Colaboración por Serena JG
Soy amante de la escritura, creo que mediante palabras entrelazadas podemos expresar el resultado de la observancia acerca de temas que nos interesan, en mi caso cuestiones sociales (humanidad, soledad, miedo) y también un poco de lo que a todos nos gusta: el amor. Blog

Tener que mirarte sabiendo que eran las últimas veces fue lo más doloroso que me pasó en la vida, porque significaba que mi superhéroe esta vez usaba su capa para volar lejos de mí.

Desde que te fuiste varias cosas cambiaron. Ya no vivo al lado del río como antes, creo que una casualidad me llevo más cerca del cielo donde probablemente estés, así me cuidas, como siempre hiciste. Tengo un sentimiento que jamás había experimentado: te extraño. A veces me pregunto por qué te fuiste, por qué tú y por qué yo me quedé así, tan vacía y esperándote sabiendo que no vas a volver…

Desde entonces me cuesta un poco escuchar música, ya que cada melodía me recuerda tu cara y tu sonrisa, lo que intento evitar porque sería como imaginarme ir a la playa a escalar montañas, o hacer paracaidismo tirándome en un sillón, cosas imposibles…

También sé que te fuiste en un verano que convertiste en invierno, me convertiste en una soñadora y una loca que no para de hablar con la nada misma.
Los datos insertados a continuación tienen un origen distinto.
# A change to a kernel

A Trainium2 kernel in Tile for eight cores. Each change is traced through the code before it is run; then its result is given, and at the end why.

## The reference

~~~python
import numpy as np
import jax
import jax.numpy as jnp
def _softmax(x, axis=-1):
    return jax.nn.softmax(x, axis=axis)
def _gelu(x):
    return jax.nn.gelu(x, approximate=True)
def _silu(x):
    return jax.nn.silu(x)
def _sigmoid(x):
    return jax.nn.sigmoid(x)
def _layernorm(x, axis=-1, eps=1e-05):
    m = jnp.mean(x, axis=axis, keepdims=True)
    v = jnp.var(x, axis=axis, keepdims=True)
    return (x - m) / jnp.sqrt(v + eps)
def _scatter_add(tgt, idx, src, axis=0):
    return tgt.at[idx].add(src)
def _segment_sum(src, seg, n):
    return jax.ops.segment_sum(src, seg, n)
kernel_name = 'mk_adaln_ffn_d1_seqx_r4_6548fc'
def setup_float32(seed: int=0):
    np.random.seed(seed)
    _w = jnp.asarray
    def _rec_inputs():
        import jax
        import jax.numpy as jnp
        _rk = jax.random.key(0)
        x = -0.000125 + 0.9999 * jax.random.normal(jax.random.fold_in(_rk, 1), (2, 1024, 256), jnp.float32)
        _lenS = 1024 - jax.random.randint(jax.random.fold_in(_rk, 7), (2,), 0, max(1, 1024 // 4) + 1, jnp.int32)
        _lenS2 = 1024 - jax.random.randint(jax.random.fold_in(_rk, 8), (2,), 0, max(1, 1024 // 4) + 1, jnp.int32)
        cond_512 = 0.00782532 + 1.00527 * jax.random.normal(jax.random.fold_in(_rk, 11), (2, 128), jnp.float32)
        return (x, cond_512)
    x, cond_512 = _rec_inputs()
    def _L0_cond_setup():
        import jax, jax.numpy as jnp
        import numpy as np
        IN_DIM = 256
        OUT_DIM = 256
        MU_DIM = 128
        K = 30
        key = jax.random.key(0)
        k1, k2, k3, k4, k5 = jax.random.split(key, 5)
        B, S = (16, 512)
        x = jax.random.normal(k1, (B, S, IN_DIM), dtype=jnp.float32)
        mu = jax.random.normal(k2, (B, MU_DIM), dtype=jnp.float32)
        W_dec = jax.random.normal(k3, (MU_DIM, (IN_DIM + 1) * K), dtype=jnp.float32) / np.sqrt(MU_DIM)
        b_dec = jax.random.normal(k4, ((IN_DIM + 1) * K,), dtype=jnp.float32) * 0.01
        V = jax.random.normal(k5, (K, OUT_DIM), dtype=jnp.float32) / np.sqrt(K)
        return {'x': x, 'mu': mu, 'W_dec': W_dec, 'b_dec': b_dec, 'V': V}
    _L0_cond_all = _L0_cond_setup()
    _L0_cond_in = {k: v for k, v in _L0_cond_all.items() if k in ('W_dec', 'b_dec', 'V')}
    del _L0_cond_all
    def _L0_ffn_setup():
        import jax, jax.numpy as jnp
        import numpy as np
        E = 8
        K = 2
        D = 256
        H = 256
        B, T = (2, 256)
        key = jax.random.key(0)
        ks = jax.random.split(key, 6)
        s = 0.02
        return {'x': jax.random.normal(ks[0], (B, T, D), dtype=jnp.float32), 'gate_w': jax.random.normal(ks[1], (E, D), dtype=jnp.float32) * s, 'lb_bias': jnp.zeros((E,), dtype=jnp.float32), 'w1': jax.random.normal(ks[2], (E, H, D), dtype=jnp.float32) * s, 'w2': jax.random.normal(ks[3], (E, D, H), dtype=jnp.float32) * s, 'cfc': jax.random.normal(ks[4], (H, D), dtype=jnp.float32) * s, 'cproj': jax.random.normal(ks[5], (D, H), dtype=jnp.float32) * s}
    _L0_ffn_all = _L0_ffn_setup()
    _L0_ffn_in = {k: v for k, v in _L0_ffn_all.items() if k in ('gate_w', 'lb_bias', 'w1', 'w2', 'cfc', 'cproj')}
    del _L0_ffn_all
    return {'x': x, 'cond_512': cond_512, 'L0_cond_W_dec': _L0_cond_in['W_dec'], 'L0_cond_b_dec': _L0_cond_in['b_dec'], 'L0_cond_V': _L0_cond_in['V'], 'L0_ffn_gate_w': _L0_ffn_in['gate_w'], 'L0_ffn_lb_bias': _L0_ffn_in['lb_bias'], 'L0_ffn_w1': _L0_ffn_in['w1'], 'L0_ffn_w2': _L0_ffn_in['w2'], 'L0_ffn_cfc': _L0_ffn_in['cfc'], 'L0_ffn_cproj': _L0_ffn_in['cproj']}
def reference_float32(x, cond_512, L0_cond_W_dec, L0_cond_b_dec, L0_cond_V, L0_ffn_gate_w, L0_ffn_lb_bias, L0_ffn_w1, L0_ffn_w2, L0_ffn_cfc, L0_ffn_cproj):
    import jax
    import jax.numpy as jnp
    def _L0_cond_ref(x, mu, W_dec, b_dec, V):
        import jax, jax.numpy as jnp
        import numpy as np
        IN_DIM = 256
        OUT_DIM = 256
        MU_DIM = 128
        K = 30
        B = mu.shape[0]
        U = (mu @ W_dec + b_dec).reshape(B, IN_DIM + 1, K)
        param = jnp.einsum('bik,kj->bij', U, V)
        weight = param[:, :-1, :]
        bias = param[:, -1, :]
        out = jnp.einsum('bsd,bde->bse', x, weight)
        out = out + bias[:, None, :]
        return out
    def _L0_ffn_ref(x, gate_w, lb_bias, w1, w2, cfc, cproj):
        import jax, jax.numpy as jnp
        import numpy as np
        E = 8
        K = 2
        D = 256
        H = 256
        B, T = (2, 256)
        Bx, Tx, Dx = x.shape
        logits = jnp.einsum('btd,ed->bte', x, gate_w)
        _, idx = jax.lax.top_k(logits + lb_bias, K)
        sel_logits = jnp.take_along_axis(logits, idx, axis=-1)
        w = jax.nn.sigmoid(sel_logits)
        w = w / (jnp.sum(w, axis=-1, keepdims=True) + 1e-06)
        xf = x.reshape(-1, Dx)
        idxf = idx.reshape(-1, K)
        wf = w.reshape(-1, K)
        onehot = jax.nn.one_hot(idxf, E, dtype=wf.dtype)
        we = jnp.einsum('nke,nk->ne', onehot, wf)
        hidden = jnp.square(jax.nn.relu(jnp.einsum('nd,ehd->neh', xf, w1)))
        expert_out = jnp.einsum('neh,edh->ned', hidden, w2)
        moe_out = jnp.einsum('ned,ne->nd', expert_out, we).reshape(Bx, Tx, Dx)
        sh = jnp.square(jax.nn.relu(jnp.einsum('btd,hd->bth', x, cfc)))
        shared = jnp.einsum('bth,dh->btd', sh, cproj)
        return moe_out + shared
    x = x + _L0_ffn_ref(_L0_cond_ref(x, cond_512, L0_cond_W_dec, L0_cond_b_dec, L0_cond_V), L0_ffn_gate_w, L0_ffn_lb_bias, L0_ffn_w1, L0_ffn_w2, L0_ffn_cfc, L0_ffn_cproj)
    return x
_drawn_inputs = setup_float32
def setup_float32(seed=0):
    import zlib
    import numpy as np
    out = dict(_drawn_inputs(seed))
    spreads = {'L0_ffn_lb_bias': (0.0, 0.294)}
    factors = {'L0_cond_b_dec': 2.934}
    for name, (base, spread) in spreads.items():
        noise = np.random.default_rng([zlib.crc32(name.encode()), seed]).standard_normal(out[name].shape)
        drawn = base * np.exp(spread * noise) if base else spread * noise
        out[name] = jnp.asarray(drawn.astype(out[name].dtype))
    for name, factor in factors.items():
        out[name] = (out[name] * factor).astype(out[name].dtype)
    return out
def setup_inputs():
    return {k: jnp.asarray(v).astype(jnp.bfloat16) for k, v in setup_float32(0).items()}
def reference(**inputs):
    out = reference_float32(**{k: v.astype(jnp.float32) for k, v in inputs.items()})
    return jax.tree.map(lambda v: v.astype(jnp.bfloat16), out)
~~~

Creí que estaba mal hablar solo por la madrugada hasta que tú te metiste dentro mío, y te busco mirando al cielo sabiendo que estás ahí porque tuviste que mudarte a un lugar brillante.

Me hubiese gustado tener el tiempo, más bien encontrar el momento oportuno para decirte cuán importante eras para mí y que realmente eras mi héroe y tenía la tranquilizante sensación de que estando conmigo jamás iba a pasarme nada malo… No creí que iba a llegar tan pronto el momento en que te diera la mano por última vez y te acariciara para decirte adiós… Tener que mirarte sabiendo que eran las últimas veces fue lo más doloroso que me pasó en la vida, porque significaba que mi superhéroe esta vez usaba su capa para volar lejos de mí… Significaba que tenía la capa rota y un ultimo viaje por hacer con su mano ya no entrelazada a la mía. Qué caprichosa y un tanto egoísta, no quería soltarte porque parte de mí y más de un 50% se fue ese mismo instante en que cerraste los ojos y desplegaste tu capa…

Te cuento papá que ahora le hablo a las estrellas y no sé en cuál estés, ni si quiera sé si estás ahí, pero ahora me gusta soñar y los más bonitos de mis sueños tienen tu cara, ahí te doy los abrazos que acá ya no puedo…

Gracias por haberme amado y por conservarme como tu nena hasta que ese corazón con el que me amaste tanto se dio por vencido, dejó de latir y te fuiste. Pero murió tu cuerpo, solo tu materia, ya que que lo que no murió porque la muerte también tiene algo de ignorante, fue nuestro amor, porque a ese no lo mata ni la misma muerte…

Se cerraron esos ojos con los que tanto amor me miraste seguramente para poder mirarme ahora con el alma, y cayeron esas manos con las que me abrazabas porque ahora eres el oxígeno que me llena los pulmones de aire para poder respirar, y ese gusto salado de cada lágrima que cae por mi mejilla cada vez que quisiera abrazarte… Eres la noche y el día, el frío del invierno y el calor del verano, eres todo lo bello que me cruzo y sobre todo, como merecías subir de categoría y tu capa había roto te convertiste en mi Dios que ahora sí está en el cielo, mi religión y mi plegaria.